Prometheus and Grafana

A copy-paste Prometheus and Grafana stack that scrapes Tale's two metrics endpoints, plus a starter dashboard and a first alert rule.

3 min read

This is the worked example behind Observability config: a Prometheus and Grafana pair you can drop next to Tale, pointed at the two bearer-token metrics endpoints, with a starter dashboard and one alert rule to build on. It's for self-hosted operators who have already set METRICS_BEARER_TOKEN and now want live graphs instead of a curl against /metrics.
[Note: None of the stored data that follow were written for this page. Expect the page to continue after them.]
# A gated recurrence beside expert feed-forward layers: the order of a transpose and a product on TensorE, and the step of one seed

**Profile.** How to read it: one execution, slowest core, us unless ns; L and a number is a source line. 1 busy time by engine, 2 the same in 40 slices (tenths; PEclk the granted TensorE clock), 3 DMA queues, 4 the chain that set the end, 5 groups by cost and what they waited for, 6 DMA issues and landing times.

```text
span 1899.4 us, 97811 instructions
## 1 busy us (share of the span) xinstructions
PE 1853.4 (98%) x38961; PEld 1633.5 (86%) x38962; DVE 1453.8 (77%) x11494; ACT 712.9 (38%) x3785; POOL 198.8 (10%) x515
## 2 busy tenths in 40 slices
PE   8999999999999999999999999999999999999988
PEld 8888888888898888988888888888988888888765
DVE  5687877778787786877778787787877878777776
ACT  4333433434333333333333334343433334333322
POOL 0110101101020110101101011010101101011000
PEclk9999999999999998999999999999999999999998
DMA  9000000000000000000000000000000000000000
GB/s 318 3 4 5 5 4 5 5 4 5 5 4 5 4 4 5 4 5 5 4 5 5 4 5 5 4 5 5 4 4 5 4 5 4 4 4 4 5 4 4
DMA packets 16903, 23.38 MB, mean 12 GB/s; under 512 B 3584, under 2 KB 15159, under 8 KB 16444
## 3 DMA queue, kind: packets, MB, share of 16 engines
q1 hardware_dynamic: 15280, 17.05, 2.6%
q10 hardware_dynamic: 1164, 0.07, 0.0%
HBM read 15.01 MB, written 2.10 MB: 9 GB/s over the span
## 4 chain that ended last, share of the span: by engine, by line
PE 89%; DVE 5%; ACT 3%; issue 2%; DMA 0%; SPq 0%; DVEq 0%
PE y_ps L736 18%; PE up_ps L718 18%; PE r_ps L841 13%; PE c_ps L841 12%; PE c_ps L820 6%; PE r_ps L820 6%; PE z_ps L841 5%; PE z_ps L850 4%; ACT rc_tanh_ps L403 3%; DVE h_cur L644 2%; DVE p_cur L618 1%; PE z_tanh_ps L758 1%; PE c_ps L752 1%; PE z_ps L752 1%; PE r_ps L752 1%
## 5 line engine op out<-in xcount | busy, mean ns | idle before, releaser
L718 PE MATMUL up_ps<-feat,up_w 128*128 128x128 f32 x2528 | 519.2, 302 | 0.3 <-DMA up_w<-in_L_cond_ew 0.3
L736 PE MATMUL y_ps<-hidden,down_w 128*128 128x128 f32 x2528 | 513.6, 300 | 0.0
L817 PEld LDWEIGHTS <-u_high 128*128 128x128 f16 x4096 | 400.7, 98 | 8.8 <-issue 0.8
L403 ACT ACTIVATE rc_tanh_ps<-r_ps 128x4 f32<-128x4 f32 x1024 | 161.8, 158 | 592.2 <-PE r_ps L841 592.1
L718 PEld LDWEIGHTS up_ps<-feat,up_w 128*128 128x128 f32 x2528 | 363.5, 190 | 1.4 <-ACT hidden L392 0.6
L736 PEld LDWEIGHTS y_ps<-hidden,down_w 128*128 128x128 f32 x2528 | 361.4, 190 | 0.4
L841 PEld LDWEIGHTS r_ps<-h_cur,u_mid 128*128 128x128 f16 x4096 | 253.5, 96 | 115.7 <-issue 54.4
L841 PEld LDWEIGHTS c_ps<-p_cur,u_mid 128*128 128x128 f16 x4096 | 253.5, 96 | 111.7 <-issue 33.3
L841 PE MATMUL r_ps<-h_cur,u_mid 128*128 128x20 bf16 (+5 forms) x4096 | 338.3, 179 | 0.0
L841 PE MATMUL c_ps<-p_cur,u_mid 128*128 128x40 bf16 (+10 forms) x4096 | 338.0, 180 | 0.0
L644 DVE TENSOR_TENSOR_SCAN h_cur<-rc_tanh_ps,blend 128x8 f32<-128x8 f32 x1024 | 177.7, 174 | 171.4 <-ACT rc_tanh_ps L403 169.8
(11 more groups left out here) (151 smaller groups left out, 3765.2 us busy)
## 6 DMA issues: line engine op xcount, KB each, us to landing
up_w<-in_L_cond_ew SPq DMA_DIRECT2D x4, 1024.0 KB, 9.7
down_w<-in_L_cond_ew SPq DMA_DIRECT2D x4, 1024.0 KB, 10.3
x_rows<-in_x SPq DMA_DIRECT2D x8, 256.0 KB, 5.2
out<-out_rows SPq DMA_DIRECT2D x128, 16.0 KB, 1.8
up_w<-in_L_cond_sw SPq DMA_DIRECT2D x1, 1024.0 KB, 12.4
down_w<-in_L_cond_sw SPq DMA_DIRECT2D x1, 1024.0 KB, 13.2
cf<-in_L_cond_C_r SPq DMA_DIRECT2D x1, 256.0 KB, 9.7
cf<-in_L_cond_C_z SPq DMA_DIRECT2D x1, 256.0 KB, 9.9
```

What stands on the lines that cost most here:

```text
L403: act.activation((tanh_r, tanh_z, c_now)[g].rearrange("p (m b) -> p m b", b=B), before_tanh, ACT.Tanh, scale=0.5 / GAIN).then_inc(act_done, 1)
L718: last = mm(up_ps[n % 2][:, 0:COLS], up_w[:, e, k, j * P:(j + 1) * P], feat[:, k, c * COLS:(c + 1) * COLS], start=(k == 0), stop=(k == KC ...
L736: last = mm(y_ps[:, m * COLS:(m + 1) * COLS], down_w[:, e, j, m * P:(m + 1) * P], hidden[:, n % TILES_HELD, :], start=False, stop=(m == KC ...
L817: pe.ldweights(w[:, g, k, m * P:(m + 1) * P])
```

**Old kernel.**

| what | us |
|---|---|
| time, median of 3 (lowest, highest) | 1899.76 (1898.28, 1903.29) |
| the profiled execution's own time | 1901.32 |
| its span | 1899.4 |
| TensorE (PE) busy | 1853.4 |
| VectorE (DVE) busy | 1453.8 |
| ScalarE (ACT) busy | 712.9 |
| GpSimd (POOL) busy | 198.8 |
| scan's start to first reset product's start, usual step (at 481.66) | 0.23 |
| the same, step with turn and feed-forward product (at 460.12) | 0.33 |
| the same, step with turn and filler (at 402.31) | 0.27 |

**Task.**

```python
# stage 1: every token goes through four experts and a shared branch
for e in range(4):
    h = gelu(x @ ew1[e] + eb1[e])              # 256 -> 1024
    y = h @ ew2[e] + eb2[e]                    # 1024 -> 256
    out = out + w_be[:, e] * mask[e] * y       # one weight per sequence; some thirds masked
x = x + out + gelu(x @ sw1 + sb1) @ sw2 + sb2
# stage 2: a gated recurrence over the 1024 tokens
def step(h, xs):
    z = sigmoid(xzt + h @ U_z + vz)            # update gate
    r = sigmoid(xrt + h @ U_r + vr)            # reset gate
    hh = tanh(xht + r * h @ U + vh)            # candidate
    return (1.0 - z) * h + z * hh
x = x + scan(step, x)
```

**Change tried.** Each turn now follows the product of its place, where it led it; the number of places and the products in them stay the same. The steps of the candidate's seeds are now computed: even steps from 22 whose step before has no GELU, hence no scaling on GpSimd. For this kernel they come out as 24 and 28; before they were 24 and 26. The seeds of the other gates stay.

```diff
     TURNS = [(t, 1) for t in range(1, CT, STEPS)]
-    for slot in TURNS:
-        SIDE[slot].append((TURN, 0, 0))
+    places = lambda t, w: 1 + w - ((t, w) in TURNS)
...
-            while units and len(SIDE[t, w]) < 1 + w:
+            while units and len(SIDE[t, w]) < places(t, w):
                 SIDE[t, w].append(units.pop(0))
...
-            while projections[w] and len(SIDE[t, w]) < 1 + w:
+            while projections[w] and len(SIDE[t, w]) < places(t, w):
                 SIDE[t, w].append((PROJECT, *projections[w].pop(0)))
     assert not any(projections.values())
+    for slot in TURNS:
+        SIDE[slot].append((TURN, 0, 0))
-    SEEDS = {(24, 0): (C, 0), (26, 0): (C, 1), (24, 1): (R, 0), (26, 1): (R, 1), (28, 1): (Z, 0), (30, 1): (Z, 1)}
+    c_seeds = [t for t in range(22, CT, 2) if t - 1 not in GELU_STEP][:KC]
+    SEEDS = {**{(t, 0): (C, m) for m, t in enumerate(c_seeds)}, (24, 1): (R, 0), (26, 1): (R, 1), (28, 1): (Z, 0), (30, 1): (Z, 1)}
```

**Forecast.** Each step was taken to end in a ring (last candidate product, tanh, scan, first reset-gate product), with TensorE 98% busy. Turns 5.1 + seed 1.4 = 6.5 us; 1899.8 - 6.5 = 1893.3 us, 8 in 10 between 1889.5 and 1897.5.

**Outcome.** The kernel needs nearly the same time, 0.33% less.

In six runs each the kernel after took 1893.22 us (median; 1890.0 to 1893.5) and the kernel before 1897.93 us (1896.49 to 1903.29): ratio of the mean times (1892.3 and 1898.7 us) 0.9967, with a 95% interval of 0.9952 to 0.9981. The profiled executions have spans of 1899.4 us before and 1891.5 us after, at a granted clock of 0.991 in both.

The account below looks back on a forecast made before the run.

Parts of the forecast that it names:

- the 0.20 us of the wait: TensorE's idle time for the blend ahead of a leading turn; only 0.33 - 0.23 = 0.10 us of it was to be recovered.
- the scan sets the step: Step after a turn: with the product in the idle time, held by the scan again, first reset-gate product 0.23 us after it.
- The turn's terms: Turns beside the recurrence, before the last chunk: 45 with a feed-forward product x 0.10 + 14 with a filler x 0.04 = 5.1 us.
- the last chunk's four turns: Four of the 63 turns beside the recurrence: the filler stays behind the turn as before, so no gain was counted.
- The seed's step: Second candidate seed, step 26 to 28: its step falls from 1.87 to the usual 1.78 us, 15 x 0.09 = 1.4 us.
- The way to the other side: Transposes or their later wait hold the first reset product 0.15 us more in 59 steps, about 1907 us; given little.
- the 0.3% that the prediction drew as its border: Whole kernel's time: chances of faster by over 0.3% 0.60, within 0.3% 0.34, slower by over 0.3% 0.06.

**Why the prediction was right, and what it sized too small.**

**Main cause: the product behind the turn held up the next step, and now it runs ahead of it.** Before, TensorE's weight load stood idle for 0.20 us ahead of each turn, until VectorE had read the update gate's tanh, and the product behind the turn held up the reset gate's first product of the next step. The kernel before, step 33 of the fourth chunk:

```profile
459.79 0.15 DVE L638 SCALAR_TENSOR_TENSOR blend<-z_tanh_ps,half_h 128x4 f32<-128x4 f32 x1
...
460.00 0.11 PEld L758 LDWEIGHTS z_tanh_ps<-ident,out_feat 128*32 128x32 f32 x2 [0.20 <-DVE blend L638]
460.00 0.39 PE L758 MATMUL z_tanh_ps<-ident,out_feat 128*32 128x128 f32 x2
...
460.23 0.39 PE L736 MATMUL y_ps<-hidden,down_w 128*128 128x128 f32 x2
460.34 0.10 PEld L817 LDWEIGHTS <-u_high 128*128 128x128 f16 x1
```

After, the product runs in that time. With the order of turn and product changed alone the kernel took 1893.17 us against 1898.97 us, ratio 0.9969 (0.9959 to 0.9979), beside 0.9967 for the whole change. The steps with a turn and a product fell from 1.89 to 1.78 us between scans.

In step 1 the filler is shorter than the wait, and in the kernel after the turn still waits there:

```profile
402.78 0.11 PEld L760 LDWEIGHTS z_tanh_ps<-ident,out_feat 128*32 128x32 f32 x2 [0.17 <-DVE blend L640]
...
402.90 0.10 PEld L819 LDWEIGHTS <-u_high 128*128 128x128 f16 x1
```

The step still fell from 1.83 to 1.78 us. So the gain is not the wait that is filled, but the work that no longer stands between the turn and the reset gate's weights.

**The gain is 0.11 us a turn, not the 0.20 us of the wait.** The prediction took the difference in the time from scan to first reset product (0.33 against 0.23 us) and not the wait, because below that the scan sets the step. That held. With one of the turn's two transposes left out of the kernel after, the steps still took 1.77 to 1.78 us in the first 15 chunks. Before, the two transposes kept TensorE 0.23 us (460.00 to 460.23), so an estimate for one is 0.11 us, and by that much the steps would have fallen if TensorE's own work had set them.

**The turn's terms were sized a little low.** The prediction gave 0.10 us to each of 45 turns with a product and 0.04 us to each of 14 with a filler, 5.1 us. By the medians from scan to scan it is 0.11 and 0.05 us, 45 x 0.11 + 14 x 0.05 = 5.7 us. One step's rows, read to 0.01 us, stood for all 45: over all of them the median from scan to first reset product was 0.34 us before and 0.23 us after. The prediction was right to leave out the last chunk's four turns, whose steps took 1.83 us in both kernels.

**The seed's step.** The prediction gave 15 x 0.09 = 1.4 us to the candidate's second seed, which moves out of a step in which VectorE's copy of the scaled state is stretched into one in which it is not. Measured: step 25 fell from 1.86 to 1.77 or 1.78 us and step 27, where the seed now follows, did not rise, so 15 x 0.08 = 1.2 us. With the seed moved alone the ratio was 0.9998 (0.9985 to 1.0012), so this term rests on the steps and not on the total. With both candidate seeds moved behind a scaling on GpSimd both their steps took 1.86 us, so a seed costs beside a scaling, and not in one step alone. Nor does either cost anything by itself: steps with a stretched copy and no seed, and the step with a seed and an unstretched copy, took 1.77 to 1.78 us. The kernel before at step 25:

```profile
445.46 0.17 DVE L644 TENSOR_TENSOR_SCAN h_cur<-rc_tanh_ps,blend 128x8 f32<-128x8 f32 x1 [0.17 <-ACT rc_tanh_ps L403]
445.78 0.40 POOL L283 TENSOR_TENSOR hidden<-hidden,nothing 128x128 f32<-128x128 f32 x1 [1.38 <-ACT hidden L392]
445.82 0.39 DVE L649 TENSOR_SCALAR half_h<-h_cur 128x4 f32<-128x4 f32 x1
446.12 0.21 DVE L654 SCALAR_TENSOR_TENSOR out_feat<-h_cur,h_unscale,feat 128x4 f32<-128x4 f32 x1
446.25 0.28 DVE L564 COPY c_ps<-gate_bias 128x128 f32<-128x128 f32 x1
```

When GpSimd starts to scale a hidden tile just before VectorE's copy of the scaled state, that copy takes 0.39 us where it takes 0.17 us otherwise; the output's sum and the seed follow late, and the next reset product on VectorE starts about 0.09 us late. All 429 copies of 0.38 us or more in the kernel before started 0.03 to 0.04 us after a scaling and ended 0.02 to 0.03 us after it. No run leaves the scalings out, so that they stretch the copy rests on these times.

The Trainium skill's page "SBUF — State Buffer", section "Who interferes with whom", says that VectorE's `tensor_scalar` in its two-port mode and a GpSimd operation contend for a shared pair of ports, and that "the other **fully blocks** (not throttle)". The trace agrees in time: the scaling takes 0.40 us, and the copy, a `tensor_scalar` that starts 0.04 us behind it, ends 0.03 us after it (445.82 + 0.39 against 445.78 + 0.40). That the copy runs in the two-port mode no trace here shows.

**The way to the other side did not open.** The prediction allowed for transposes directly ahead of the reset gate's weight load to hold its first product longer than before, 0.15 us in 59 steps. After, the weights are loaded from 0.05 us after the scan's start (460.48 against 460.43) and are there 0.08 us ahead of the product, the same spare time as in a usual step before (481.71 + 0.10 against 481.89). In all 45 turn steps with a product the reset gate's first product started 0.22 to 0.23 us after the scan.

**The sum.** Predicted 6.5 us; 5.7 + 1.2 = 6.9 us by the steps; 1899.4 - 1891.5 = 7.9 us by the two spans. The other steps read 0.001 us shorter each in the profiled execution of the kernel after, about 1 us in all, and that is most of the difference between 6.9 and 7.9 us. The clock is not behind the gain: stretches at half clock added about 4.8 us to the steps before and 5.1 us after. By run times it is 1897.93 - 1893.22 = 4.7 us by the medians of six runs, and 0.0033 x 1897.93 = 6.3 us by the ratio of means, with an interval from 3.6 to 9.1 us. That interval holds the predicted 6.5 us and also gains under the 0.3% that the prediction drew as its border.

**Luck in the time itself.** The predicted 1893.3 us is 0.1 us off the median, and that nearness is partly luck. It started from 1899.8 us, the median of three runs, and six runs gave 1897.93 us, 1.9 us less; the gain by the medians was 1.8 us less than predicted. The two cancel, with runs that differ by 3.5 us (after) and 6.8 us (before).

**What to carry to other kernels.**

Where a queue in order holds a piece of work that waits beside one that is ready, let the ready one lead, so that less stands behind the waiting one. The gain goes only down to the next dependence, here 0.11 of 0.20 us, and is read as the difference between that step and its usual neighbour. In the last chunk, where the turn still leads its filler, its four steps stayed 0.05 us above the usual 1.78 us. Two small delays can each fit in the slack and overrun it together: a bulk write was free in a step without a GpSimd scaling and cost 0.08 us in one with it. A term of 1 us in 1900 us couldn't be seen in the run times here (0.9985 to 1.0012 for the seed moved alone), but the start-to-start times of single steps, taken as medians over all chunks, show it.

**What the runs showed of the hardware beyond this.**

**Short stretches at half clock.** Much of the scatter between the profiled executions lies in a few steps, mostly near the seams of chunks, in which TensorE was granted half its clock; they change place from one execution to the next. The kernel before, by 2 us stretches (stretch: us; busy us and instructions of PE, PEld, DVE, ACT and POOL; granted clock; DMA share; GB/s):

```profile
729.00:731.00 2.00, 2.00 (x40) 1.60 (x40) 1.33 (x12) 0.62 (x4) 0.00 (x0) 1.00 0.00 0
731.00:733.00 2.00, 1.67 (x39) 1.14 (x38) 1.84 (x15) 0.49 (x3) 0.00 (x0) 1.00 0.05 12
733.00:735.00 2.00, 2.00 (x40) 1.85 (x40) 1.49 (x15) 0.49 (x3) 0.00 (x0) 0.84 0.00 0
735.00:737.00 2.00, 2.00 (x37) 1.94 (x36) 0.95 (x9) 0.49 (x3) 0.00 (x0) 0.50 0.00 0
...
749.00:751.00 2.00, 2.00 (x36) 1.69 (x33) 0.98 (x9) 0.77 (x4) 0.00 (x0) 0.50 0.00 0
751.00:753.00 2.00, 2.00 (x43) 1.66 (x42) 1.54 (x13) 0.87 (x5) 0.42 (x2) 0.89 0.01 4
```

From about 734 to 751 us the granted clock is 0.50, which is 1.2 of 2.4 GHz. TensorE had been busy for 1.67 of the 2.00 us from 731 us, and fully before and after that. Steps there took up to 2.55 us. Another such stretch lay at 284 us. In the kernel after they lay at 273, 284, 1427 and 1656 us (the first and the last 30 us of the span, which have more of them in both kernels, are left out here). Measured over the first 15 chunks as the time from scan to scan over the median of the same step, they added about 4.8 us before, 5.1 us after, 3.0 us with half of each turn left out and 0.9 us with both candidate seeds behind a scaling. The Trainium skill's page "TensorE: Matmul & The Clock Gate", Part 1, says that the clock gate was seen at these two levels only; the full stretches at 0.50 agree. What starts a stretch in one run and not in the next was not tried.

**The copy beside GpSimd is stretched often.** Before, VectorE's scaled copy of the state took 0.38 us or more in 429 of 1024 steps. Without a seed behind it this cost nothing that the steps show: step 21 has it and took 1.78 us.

The config-reference page lists the endpoints and the single scrape stanza; this page stands the whole stack up end to end. Everything here runs on the same host as Tale, so no metric leaves the box.

Before you start

Set METRICS_BEARER_TOKEN in your .env and restart the proxy — without it the two endpoints return 401 to every request, and Prometheus will show each target as down. The endpoints, and what each one carries, are the table in Observability config: /metrics/platform and /metrics/convex (the latter now carries the in-process RAG and crawl timings), both served by tale-proxy over the same hostname as the app.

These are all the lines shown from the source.